::: Records provided

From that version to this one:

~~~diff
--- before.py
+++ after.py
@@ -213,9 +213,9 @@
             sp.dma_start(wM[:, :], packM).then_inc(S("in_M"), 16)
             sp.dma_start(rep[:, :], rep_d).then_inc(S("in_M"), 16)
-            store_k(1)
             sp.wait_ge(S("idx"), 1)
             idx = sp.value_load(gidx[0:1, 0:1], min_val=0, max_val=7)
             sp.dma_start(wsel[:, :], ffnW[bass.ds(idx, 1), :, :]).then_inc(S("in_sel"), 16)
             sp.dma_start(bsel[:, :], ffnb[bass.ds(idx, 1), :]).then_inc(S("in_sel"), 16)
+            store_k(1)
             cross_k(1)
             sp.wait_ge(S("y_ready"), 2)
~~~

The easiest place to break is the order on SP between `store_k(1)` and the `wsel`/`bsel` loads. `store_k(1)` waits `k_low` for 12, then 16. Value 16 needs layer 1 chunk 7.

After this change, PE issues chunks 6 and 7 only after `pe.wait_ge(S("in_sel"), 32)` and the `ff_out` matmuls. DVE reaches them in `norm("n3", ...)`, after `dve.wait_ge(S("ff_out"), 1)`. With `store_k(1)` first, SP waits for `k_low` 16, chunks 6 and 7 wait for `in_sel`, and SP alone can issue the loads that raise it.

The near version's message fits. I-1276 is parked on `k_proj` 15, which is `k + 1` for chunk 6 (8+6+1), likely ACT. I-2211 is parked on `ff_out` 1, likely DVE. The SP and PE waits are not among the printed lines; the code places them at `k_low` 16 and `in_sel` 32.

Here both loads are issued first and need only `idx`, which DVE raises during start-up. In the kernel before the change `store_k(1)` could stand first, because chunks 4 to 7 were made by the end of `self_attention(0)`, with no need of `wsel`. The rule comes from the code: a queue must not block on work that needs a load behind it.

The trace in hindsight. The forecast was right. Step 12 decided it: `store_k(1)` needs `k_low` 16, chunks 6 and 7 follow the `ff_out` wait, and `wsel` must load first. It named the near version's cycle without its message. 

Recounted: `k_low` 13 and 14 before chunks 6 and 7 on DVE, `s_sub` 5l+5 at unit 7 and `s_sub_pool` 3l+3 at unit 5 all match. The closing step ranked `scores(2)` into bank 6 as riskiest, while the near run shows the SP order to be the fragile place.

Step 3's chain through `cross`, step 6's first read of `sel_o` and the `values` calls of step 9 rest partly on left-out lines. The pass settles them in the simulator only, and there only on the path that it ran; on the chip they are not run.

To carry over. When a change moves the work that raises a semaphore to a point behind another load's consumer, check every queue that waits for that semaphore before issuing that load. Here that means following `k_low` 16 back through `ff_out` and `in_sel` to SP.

::::::

§ Exercise details: Lines holding "through" in the material above are to be reported.

§ Exercise solution:
Step 3's chain through `cross`, step 6's first read of `sel_o` and the `values` calls of step 9 rest partly on left-out lines. The pass settles them in the simulator only, and there only on the path that it ran; on the chip they are not run.
To carry over. When a change moves the work that raises a semaphore to a point behind another load's consumer, check every queue that waits for that semaphore before issuing that load. Here that means following `k_low` 16 back through `ff_out` and `in_sel` to SP.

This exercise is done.